A Preliminary Study on Using Large Language Models in Software Pentesting

Large language models (LLM) are perceived to offer promising potentials for automating security tasks, such as those found in security operation centers (SOCs). As a first step towards evaluating this perceived potential, we investigate the use of LLMs in software pentesting, where the main task is to automatically identify software security vulnerabilities in source code. We hypothesize that an LLM-based AI agent can be improved over time for a specific security task as human operators interact with it. Such improvement can be made, as a first step, by engineering prompts fed to the LLM based on the responses produced, to include relevant contexts and structures so that the model provides more accurate results. Such engineering efforts become sustainable if the prompts that are engineered to produce better results on current tasks, also produce better results on future unknown tasks. To examine this hypothesis, we utilize the OWASP Benchmark Project 1.2 which contains 2,740 hand-crafted source code test cases containing various types of vulnerabilities. We divide the test cases into training and testing data, where we engineer the prompts based on the training data (only), and evaluate the final system on the testing data. We compare the AI agent's performance on the testing data against the performance of the agent without the prompt engineering. We also compare the AI agent's results against those from SonarQube, a widely used static code analyzer for security testing. We built and tested multiple versions of the AI agent using different off-the-shelf LLMs -- Google's Gemini-pro, as well as OpenAI's GPT-3.5-Turbo and GPT-4-Turbo (with both chat completion and assistant APIs). The results show that using LLMs is a viable approach to build an AI agent for software pentesting that can improve through repeated use and prompt engineering.
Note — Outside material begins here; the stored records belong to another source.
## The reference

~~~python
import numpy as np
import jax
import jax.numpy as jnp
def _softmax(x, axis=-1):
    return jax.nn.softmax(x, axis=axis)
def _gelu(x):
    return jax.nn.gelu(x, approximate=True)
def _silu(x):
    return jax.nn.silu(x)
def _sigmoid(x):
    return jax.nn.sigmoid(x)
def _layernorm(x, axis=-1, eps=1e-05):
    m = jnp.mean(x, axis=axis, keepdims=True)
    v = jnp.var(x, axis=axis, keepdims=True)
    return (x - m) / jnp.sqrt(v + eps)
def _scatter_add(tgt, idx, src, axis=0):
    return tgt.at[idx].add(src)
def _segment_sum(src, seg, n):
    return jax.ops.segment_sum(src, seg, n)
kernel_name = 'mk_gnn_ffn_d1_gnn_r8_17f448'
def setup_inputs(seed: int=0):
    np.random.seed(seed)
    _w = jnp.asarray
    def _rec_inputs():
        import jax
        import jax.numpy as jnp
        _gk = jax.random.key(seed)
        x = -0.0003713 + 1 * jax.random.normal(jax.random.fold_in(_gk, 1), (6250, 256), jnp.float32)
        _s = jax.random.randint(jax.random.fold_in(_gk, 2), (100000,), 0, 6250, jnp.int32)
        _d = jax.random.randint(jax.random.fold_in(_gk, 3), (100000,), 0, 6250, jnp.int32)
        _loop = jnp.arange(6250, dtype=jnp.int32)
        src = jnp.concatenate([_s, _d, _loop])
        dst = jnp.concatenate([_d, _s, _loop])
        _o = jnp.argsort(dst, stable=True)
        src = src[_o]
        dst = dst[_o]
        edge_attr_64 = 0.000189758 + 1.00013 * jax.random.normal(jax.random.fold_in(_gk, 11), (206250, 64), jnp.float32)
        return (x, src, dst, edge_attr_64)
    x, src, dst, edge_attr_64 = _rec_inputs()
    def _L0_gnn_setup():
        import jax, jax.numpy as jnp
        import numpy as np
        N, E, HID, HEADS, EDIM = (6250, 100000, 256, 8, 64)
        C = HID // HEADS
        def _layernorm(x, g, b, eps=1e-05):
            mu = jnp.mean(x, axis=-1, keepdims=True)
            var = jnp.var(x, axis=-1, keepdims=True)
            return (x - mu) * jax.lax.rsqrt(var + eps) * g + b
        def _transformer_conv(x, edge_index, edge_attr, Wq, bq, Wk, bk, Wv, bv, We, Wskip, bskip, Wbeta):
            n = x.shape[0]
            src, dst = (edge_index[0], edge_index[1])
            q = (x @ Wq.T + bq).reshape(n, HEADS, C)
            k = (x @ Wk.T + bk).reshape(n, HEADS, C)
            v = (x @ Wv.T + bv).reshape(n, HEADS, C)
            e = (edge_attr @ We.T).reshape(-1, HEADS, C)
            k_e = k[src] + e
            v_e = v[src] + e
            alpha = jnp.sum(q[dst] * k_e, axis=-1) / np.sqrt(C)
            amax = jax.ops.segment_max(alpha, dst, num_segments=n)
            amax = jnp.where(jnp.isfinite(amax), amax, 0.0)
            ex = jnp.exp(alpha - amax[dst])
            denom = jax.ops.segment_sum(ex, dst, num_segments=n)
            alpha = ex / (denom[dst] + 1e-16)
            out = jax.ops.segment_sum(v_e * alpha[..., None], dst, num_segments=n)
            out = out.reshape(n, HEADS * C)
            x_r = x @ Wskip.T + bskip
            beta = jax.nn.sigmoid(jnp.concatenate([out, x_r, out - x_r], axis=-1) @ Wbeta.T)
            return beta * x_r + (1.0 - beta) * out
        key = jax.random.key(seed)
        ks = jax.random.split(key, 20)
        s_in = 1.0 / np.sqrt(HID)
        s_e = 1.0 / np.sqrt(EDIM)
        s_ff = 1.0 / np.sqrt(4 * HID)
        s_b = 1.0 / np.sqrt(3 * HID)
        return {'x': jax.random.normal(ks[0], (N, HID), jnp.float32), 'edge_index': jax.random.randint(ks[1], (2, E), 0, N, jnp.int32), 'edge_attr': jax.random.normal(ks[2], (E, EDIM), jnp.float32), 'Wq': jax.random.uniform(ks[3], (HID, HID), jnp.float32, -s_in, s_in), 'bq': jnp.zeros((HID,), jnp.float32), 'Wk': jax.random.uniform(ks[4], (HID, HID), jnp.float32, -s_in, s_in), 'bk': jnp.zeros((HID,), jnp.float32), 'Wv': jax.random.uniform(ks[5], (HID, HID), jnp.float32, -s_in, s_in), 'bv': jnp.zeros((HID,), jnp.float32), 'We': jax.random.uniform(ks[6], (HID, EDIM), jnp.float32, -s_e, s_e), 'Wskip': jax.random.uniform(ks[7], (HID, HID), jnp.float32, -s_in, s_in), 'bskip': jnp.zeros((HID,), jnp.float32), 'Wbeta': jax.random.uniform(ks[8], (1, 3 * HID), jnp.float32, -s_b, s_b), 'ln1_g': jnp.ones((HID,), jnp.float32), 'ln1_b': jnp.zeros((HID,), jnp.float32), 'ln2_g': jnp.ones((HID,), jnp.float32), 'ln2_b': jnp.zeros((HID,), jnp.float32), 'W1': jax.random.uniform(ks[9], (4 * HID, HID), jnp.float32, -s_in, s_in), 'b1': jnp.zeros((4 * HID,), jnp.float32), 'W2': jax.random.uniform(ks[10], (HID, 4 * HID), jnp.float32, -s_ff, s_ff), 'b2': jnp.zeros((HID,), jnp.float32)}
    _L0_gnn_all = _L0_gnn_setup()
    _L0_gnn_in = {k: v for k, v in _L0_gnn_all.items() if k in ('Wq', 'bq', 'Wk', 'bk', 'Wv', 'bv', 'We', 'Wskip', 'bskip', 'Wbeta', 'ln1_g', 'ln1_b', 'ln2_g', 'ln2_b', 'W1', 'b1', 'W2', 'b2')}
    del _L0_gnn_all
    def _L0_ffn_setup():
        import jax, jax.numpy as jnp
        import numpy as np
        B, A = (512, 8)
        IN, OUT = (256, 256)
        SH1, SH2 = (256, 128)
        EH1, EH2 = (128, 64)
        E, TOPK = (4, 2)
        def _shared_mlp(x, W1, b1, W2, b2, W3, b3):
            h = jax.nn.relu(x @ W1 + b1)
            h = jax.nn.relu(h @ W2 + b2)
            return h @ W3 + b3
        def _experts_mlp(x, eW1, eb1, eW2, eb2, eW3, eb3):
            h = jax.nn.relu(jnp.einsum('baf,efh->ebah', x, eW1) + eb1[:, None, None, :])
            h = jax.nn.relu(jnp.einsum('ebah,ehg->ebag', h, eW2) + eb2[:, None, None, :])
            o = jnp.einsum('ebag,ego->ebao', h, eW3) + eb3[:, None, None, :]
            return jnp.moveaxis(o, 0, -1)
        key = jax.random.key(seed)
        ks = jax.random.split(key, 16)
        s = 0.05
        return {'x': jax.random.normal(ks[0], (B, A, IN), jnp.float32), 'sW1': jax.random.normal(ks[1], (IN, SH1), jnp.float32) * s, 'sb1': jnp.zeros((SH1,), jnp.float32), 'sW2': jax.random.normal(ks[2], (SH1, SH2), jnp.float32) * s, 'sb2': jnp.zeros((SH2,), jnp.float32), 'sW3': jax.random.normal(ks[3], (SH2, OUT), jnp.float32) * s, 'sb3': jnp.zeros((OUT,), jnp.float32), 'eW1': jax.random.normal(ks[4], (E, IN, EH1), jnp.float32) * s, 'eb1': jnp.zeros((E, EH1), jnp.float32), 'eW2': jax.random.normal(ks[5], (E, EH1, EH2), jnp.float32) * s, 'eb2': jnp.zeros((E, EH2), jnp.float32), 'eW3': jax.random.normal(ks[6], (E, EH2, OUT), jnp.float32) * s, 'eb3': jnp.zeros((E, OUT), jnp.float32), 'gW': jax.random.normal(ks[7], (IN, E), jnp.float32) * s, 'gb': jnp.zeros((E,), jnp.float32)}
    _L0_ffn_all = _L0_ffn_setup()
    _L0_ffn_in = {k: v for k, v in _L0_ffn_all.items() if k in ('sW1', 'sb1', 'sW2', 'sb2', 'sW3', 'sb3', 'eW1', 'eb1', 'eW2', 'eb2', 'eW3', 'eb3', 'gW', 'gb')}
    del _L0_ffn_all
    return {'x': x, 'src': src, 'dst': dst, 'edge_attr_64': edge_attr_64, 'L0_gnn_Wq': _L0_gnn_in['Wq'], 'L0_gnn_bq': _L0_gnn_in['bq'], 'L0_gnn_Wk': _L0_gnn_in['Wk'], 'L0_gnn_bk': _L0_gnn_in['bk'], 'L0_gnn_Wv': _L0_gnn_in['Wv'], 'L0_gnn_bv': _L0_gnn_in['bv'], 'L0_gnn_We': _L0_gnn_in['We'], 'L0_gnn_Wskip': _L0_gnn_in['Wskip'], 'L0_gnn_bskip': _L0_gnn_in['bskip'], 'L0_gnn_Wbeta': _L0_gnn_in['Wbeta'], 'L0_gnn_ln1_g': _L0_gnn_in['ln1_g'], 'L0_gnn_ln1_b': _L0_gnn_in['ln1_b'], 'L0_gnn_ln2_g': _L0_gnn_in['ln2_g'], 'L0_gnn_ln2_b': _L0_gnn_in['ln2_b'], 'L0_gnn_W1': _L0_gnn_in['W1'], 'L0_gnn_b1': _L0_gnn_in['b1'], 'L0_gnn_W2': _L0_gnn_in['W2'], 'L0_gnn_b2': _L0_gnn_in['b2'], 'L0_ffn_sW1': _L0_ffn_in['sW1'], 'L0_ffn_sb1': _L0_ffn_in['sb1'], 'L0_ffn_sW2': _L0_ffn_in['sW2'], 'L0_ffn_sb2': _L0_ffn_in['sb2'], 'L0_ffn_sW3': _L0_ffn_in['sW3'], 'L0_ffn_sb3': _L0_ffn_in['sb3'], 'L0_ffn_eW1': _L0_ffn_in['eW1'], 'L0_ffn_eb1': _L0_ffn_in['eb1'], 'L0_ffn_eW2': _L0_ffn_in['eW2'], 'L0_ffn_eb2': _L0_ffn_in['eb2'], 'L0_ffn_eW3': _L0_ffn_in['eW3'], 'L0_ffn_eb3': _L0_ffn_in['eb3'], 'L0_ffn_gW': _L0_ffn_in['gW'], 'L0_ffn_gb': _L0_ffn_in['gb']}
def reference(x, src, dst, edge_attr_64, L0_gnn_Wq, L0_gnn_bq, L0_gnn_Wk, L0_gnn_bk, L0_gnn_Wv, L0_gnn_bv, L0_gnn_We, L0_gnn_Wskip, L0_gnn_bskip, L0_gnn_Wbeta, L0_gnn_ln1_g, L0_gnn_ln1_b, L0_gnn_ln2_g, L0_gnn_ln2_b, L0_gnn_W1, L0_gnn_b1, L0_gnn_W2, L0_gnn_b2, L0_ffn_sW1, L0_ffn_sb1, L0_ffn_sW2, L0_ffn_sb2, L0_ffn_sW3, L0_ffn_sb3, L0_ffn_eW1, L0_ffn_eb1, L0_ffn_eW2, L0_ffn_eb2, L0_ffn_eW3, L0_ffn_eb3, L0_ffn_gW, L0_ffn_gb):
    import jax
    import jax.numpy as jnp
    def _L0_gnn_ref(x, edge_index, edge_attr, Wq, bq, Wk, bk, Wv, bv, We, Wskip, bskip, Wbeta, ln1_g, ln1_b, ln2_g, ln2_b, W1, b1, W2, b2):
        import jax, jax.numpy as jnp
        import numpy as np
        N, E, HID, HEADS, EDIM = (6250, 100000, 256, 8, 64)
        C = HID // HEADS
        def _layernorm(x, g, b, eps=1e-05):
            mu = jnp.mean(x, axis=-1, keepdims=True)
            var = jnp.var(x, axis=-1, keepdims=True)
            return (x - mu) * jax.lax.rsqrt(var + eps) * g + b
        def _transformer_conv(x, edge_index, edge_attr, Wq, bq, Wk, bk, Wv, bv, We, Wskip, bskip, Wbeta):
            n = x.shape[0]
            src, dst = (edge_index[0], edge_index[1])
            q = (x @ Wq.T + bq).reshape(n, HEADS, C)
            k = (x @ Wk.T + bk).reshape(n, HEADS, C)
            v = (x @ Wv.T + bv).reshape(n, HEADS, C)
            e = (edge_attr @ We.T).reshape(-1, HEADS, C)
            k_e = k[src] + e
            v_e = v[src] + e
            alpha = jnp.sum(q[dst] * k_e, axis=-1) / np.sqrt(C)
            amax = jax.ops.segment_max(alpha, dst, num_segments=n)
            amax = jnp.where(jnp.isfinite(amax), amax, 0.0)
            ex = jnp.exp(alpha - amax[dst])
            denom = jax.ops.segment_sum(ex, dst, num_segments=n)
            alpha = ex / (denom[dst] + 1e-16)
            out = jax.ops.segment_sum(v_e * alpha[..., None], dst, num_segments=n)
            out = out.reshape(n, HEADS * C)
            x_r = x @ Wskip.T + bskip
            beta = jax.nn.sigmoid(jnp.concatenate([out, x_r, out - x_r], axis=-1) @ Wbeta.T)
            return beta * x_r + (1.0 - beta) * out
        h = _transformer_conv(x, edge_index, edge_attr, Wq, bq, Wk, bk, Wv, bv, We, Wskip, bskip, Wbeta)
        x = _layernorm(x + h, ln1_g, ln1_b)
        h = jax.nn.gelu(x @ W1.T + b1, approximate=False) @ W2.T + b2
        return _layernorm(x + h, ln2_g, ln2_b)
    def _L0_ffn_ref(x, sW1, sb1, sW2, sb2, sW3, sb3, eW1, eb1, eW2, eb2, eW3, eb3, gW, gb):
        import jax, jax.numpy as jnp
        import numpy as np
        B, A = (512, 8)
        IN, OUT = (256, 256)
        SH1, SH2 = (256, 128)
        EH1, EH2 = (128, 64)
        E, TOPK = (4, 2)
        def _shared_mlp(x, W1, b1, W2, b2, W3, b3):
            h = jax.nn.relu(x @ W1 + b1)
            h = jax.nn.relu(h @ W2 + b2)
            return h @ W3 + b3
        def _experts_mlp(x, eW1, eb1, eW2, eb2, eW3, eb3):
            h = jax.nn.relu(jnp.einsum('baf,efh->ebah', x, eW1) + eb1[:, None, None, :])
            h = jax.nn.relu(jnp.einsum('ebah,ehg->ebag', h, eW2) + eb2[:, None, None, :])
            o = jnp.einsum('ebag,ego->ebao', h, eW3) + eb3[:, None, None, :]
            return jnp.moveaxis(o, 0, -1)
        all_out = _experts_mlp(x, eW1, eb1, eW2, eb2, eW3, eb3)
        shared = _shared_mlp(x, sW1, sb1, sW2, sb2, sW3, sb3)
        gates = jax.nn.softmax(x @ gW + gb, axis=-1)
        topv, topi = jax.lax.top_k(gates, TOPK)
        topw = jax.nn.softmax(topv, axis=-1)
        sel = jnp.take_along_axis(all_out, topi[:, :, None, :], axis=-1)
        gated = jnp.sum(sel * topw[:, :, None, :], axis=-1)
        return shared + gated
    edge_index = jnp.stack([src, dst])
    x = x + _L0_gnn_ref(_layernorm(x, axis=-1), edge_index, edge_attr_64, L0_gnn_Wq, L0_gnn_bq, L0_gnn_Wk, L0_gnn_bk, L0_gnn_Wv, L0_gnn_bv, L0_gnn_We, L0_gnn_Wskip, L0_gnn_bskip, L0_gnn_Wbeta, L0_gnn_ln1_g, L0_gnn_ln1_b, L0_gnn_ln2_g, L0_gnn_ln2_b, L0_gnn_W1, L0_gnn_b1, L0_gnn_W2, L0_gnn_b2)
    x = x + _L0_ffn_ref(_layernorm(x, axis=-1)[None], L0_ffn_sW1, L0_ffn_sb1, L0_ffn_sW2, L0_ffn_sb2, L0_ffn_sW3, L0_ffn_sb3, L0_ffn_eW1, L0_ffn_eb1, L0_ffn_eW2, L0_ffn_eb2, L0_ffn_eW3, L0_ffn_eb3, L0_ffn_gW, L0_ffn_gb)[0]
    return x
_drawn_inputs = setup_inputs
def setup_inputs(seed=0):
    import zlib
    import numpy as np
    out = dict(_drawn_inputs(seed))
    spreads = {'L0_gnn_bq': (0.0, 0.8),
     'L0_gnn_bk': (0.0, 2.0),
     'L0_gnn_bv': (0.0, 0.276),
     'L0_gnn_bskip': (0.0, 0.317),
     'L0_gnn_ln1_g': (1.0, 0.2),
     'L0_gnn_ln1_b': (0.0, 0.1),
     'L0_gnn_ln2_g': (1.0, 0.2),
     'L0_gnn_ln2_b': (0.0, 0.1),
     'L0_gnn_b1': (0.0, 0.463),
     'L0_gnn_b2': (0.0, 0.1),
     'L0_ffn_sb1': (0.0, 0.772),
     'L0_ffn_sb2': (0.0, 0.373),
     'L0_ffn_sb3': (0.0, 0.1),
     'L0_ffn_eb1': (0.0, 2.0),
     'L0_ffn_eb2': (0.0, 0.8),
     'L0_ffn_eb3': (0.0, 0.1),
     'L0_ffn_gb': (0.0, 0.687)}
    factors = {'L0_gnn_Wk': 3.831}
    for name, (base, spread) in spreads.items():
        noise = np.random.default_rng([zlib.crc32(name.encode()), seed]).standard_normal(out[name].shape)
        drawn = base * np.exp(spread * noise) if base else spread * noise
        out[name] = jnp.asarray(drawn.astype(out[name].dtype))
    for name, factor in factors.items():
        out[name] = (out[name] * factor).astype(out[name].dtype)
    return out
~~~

翻译：大型语言模型（LLM）被认为在自动化安全任务（如安全运营中心中的任务）方面具有广阔潜力。为评估这一潜在价值，我们首先研究了LLM在软件渗透测试中的应用，该测试的主要任务是自动识别源代码中的软件安全漏洞。我们假设基于LLM的人工智能代理能够随着人类操作员的交互而针对特定安全任务持续改进。这种改进的第一步可通过基于模型生成的响应设计提示词来实现，即向LLM输入包含相关上下文和结构的提示，以使模型输出更准确的结果。若当前任务中设计的提示词能提升模型表现，且未来未知任务中同样有效，则此类工程设计将具备可持续性。为验证此假设，我们利用包含2740个手工构建的、含多种漏洞类型源代码测试用例的OWASP基准项目1.2版本。将测试用例分为训练集与测试集：仅基于训练集设计提示词，并在测试集上评估最终系统。我们将提示词工程设计前后人工智能代理在测试集上的表现进行对比，同时将其结果与广泛使用的安全测试静态代码分析工具SonarQube进行对比。我们基于不同商用LLM（Google的Gemini-pro及OpenAI的GPT-3.5-Turbo和GPT-4-Turbo，分别采用聊天补全与助手API）构建并测试了多个版本的人工智能代理。结果表明，使用LLM构建可通过重复使用和提示词工程设计持续改进的软件渗透测试人工智能代理是一种可行方案。